Locate the word "labels" in the data below, then copy every line that holds it.

+++ Data under study +++

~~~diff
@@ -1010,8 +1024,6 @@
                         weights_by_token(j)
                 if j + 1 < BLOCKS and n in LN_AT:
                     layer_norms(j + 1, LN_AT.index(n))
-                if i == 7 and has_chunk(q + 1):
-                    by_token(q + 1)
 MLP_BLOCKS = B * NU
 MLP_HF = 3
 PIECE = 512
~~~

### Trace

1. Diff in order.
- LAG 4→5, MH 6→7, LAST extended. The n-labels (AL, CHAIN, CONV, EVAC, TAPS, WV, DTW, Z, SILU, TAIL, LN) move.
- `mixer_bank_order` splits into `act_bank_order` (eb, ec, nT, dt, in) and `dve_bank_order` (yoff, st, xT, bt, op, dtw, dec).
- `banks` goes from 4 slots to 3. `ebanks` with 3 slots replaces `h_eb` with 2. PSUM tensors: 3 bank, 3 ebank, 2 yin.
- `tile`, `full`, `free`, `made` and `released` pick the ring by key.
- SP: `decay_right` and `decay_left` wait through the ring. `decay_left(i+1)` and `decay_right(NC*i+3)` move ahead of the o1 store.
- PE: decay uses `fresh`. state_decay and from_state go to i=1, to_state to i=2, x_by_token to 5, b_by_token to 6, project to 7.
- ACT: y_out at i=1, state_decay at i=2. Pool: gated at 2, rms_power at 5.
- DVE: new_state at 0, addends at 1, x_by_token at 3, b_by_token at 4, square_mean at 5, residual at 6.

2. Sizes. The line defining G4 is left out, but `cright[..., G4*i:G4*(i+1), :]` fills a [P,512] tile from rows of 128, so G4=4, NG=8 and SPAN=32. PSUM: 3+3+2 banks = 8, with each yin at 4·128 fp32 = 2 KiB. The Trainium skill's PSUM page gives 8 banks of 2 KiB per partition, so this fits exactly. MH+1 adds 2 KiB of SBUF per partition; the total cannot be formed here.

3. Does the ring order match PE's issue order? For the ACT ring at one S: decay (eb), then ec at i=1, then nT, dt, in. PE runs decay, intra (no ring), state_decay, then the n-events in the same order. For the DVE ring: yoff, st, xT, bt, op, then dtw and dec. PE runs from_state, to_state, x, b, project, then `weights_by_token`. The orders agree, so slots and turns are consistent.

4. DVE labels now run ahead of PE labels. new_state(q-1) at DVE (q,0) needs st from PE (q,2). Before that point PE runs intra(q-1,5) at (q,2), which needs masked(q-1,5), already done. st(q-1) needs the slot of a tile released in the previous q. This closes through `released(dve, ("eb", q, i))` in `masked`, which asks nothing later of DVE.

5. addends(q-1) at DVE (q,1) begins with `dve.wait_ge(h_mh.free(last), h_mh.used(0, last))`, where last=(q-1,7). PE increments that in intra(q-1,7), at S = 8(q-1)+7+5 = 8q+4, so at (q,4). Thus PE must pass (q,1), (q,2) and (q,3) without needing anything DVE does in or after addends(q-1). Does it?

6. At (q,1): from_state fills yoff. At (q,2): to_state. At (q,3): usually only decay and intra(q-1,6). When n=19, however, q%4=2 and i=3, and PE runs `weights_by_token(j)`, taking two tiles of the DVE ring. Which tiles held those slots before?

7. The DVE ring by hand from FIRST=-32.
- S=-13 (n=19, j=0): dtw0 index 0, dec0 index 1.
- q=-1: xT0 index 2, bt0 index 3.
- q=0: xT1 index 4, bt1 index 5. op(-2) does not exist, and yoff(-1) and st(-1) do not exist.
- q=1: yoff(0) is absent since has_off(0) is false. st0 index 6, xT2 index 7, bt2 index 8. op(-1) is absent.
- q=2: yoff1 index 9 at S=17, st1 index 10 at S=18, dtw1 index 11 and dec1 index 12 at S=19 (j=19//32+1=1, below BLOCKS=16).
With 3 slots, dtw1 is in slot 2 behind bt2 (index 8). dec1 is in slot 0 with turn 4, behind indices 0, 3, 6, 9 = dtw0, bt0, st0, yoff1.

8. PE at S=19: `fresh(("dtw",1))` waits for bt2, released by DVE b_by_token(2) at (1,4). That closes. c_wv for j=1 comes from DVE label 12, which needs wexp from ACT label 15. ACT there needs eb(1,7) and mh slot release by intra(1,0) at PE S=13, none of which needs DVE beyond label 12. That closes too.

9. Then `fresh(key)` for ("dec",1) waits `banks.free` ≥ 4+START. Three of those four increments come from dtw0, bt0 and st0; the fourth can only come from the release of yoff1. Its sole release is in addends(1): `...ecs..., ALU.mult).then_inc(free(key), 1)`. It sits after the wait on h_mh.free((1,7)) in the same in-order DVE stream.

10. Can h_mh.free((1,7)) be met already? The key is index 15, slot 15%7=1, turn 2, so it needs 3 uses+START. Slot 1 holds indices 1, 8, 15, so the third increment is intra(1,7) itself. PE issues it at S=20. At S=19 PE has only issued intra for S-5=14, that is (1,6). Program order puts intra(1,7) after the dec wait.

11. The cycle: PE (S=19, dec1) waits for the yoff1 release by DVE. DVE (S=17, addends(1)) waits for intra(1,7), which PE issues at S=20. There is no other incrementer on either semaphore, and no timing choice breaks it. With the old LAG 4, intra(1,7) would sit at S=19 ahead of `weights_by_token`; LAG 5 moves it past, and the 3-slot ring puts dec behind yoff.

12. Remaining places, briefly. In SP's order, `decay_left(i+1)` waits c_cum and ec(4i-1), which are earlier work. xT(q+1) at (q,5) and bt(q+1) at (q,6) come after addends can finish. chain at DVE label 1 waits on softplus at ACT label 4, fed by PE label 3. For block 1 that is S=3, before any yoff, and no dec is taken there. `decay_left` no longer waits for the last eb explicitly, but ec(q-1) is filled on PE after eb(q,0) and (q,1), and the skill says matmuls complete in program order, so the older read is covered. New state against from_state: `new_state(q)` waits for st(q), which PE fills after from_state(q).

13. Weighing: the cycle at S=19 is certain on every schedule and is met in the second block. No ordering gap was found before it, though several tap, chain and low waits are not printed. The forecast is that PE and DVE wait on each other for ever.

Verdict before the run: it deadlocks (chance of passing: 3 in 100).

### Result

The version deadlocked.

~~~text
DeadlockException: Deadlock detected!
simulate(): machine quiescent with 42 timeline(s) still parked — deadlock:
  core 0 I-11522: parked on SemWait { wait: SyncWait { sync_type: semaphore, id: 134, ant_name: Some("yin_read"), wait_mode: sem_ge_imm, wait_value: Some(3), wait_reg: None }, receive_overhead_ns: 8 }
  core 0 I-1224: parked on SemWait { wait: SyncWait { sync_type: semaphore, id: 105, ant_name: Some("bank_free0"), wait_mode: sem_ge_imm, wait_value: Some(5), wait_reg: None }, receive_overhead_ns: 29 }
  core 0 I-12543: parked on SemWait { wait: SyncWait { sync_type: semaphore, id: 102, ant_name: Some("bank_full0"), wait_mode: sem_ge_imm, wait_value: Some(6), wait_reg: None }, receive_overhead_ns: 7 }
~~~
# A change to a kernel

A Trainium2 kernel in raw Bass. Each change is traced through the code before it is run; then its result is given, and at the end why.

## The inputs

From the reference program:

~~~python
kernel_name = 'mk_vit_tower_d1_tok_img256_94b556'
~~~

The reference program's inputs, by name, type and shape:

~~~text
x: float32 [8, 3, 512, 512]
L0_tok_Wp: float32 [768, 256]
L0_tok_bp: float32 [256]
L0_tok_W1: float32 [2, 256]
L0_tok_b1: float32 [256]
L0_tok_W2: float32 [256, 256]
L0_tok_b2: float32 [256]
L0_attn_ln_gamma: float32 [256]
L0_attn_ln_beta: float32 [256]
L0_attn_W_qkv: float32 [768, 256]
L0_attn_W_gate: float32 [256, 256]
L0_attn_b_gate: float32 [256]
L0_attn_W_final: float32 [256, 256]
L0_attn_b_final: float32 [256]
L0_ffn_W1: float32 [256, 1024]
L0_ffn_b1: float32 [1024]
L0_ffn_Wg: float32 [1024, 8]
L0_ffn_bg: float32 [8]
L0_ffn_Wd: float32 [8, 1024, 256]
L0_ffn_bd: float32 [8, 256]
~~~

+++

**Written response:**
- LAG 4→5, MH 6→7, LAST extended. The n-labels (AL, CHAIN, CONV, EVAC, TAPS, WV, DTW, Z, SILU, TAIL, LN) move.
4. DVE labels now run ahead of PE labels. new_state(q-1) at DVE (q,0) needs st from PE (q,2). Before that point PE runs intra(q-1,5) at (q,2), which needs masked(q-1,5), already done. st(q-1) needs the slot of a tile released in the previous q. This closes through `released(dve, ("eb", q, i))` in `masked`, which asks nothing later of DVE.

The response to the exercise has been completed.